China's national grain reserves may be polluted by genetically modified (GM) rice after tainted rice was discovered in Central China's Hubei province, Greenpeace representatives warned on Tuesday.
Lorena Luo, a food and agriculture specialist with non-governmental environmental organization Greenpeace, said its monitors found three distinct GM-positive rice samples produced in 2007 by two grain processing companies in the Hubei capital of Wuhan.
"In April, we bought three rice samples weighing 1,200 grams in Wuhan - all of which has been tested as GM at a qualified lab in Hong Kong," Luo told reporters on Tuesday.
The test results indicated the rice was developed from one of the two strains of pest-resistant GM rice, which was cultivated by the Wuhan-based Huazhong Agricultural University and was issued with bio-safety certificates by the Ministry of Agriculture last August.
Luo, however, declined to name the Hong Kong-based laboratory.
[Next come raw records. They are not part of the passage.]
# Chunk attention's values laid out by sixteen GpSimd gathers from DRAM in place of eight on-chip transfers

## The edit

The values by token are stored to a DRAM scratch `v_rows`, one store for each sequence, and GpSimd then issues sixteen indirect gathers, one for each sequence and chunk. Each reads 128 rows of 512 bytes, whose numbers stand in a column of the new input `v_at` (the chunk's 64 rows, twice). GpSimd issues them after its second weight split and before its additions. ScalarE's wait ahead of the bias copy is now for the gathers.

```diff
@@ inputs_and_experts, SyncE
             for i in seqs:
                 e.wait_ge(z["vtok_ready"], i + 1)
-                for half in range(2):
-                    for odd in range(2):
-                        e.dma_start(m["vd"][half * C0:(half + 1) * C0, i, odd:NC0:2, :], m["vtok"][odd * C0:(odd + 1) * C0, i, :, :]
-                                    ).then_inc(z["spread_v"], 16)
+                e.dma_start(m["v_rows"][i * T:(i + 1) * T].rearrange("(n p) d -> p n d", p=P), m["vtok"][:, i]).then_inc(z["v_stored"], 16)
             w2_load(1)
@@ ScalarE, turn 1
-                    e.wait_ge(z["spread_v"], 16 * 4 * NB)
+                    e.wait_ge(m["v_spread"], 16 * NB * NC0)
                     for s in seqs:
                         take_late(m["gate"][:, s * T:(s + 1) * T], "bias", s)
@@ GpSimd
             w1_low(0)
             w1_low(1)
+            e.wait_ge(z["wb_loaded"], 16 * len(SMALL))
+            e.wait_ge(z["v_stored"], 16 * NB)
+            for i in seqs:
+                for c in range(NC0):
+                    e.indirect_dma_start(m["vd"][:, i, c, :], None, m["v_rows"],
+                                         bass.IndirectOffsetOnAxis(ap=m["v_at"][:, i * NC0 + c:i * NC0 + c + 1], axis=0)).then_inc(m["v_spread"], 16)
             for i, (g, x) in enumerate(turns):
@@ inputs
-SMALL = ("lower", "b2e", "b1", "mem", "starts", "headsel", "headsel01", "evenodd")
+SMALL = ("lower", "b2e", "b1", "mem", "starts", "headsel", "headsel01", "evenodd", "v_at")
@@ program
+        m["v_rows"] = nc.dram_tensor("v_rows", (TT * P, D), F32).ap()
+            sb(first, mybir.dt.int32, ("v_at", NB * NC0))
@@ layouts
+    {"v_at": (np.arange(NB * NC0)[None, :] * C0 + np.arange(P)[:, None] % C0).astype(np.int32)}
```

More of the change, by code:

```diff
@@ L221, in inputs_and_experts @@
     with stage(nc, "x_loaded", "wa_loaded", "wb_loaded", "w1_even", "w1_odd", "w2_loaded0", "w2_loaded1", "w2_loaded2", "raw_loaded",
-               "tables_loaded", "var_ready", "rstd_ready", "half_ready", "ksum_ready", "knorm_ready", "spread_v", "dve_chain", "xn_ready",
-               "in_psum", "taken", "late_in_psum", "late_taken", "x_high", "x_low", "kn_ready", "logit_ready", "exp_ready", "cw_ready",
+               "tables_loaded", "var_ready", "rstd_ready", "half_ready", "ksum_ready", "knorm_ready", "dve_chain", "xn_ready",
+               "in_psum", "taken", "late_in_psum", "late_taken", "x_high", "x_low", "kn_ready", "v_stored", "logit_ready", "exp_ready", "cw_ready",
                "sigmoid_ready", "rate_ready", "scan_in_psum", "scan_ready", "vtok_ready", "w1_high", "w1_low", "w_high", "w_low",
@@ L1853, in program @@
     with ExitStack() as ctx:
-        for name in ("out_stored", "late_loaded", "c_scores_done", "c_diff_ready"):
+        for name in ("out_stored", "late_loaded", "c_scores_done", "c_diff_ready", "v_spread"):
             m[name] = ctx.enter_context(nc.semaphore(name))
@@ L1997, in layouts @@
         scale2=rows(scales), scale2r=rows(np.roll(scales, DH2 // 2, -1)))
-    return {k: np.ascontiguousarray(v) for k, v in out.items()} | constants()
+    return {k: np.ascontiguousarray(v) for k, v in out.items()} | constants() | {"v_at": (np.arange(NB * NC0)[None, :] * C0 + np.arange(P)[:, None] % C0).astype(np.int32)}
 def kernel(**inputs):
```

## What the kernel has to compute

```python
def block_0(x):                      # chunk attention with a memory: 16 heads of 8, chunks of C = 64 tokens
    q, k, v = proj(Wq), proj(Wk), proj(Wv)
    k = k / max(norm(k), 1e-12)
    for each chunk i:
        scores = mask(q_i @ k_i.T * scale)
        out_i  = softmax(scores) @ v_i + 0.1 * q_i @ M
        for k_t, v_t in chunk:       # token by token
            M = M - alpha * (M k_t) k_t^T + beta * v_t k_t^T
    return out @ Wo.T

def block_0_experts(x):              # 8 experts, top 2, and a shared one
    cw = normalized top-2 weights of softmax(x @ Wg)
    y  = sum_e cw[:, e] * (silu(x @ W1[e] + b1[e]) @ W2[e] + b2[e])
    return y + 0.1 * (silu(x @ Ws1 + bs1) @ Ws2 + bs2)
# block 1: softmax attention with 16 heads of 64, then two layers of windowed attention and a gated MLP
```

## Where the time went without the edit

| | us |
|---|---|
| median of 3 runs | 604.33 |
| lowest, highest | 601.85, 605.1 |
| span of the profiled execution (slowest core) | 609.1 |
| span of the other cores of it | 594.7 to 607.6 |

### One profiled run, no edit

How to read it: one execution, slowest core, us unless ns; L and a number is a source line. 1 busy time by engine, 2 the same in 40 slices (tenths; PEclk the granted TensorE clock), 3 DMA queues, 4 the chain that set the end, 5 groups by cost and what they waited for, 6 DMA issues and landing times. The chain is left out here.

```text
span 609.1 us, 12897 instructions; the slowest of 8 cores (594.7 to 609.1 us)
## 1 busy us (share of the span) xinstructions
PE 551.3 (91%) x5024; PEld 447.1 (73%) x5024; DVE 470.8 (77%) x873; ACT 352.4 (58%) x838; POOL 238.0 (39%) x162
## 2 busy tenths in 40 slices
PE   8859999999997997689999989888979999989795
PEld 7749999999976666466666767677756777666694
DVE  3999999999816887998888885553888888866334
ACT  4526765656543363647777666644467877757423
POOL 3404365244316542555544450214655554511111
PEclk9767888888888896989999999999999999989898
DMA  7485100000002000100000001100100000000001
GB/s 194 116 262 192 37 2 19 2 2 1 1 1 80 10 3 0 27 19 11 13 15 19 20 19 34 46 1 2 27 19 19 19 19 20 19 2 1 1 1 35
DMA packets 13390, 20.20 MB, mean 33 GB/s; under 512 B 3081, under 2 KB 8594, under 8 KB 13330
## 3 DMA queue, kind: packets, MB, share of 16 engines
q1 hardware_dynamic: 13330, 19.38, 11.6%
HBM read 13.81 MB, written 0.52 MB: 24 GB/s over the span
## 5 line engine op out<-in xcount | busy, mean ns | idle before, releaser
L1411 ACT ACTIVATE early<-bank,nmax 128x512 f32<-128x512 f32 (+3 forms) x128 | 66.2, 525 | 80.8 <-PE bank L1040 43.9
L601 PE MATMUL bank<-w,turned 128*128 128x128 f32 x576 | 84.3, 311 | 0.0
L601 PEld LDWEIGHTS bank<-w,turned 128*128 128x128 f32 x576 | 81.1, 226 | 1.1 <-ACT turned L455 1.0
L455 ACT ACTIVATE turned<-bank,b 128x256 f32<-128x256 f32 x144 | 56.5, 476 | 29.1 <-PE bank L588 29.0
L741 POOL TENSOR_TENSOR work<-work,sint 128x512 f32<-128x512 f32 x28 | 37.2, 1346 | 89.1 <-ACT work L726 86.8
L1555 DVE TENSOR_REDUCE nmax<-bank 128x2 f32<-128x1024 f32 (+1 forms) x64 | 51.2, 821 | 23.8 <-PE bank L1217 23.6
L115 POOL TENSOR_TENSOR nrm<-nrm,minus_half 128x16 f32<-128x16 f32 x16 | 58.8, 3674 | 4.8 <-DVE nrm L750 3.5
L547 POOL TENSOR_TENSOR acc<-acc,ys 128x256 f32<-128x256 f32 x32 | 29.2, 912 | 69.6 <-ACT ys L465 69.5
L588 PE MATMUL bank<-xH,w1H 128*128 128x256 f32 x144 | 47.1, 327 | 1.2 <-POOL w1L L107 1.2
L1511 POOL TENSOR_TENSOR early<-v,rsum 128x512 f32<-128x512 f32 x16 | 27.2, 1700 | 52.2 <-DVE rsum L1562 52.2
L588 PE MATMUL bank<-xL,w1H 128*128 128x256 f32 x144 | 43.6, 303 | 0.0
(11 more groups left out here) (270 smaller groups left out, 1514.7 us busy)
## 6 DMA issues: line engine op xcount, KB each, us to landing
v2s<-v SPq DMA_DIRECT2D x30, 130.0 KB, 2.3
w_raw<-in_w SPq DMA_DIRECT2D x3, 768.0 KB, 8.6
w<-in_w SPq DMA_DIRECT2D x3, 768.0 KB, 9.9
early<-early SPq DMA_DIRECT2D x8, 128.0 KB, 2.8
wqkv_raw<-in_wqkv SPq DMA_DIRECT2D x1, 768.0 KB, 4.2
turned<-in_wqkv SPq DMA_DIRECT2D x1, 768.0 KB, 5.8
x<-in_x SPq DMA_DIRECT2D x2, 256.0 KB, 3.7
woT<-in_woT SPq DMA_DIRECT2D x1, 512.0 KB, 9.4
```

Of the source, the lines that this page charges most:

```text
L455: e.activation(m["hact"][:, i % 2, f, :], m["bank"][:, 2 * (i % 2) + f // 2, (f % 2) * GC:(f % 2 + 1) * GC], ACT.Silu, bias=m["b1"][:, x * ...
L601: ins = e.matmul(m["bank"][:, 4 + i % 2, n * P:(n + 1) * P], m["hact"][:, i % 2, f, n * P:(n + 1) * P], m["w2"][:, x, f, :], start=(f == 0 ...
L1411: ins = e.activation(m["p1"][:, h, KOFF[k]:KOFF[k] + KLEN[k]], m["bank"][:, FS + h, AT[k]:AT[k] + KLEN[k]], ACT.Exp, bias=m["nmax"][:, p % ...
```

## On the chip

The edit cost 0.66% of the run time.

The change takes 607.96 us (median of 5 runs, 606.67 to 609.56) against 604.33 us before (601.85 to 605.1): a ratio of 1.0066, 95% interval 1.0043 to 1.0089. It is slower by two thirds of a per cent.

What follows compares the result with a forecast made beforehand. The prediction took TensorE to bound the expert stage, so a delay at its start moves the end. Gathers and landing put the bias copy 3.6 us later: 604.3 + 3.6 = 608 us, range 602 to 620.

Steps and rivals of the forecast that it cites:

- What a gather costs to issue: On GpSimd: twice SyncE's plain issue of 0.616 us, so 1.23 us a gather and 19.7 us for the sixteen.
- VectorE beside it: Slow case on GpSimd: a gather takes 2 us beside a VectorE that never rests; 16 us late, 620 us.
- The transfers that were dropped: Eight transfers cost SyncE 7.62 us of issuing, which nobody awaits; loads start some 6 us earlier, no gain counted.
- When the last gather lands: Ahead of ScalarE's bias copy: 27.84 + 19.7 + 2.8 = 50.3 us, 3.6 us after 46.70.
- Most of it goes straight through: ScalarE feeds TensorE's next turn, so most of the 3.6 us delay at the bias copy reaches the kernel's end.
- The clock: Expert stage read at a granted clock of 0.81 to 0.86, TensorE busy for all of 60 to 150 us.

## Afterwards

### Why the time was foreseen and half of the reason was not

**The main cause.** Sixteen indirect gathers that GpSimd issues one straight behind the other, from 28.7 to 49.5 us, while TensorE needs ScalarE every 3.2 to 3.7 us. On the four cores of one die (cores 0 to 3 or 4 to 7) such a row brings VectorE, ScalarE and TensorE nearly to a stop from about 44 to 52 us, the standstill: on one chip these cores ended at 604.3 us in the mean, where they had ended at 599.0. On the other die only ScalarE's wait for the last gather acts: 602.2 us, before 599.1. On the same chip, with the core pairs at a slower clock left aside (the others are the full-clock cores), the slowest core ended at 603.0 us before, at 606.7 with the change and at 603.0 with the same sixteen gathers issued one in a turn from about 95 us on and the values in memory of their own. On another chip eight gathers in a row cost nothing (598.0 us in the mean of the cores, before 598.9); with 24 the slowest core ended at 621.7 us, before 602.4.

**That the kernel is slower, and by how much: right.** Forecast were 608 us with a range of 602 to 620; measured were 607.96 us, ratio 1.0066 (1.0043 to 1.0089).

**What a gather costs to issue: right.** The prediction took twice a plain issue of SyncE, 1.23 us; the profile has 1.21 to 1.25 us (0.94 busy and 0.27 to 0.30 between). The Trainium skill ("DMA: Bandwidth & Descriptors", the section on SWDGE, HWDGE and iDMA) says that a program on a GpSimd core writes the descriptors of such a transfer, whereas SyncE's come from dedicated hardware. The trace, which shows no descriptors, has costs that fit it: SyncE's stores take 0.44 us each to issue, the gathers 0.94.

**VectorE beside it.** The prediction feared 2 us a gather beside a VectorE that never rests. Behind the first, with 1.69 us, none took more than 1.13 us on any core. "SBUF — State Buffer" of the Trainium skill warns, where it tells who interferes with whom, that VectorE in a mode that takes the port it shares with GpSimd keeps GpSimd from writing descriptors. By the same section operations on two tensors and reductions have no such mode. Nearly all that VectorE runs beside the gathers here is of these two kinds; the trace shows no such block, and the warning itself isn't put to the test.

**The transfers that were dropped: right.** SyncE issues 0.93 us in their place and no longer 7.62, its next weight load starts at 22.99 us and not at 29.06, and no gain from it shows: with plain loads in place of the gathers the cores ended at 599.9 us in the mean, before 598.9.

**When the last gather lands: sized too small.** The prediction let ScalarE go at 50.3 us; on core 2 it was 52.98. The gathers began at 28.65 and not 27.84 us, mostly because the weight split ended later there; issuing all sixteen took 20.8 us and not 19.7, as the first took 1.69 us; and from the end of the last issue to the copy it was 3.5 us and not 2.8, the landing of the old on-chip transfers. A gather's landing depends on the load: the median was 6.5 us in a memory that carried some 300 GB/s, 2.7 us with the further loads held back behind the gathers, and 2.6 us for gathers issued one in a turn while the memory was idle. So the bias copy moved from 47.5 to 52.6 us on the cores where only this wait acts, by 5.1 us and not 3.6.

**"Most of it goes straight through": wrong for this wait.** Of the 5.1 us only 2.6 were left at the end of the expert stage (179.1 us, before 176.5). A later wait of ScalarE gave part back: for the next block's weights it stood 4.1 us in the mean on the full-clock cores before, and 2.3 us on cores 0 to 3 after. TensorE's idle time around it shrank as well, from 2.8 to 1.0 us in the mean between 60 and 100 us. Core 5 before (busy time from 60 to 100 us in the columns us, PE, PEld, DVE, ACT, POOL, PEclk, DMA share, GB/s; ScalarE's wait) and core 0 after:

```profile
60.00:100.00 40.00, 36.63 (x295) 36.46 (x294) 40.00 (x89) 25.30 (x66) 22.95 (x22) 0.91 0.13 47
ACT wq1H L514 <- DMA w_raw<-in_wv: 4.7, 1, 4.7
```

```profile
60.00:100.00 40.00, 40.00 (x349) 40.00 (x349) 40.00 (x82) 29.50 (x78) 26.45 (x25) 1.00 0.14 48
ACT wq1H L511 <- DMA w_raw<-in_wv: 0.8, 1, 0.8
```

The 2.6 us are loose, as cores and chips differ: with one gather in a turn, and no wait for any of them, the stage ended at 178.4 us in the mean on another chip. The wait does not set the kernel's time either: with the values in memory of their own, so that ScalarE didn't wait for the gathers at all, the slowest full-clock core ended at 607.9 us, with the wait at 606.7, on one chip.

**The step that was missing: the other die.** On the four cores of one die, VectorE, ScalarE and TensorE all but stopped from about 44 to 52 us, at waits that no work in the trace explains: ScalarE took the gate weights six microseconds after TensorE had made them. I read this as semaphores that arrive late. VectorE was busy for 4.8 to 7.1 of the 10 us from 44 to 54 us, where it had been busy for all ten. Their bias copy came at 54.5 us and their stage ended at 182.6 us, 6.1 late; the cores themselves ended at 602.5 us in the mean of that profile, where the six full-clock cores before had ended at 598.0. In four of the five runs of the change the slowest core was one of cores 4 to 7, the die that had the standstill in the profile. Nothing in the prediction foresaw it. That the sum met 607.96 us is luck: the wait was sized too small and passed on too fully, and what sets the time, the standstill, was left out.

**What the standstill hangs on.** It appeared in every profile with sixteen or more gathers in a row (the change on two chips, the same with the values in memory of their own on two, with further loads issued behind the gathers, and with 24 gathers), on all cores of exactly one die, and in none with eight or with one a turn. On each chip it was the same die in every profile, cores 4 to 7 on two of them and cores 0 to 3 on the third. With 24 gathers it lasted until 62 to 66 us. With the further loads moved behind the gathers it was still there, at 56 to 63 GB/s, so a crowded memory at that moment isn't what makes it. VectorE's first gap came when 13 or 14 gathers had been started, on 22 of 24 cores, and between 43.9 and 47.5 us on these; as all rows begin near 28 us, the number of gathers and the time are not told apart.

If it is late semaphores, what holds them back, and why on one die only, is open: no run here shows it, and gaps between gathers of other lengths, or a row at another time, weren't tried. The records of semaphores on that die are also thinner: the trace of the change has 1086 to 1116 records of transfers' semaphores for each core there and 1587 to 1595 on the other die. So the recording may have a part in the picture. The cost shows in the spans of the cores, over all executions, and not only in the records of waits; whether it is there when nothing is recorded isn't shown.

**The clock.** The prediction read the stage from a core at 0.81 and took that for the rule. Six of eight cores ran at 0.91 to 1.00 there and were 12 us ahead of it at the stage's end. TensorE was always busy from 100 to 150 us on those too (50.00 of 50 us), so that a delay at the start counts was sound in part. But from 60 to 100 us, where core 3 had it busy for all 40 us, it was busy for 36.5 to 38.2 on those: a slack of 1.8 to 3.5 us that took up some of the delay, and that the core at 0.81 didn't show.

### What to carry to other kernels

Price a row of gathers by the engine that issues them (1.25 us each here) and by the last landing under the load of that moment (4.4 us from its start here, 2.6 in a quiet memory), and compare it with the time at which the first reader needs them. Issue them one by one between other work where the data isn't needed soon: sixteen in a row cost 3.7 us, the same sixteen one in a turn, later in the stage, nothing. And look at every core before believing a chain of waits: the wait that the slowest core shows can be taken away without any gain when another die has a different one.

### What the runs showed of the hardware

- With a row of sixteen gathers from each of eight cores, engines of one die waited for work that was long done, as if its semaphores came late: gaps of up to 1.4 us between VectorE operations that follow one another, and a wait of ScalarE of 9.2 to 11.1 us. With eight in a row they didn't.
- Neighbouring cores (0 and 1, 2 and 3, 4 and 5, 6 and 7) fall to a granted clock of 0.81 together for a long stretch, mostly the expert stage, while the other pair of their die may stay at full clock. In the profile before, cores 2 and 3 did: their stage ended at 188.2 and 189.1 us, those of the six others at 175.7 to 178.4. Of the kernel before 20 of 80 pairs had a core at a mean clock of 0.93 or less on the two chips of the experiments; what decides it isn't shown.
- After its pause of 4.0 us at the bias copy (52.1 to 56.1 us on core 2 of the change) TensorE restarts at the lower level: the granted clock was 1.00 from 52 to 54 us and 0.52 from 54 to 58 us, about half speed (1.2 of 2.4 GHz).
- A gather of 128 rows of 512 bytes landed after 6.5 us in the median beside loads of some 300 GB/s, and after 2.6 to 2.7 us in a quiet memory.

"Most grains in our company were coming from nearby State-owned grain depots as well as the national grain reserve," an unidentified worker at the Guocheng Rice Company, one of the two companies with the tainted rice samples, testified in a video provided by Greenpeace.
"If true, the report will be a serious problem, as GM rice in the national grain reserves could spread into other places," Lu Bu, a researcher from the Institute of Agriculture Resources and Regional Planning at the Chinese Academy of Agricultural Sciences, told China Daily on Tuesday.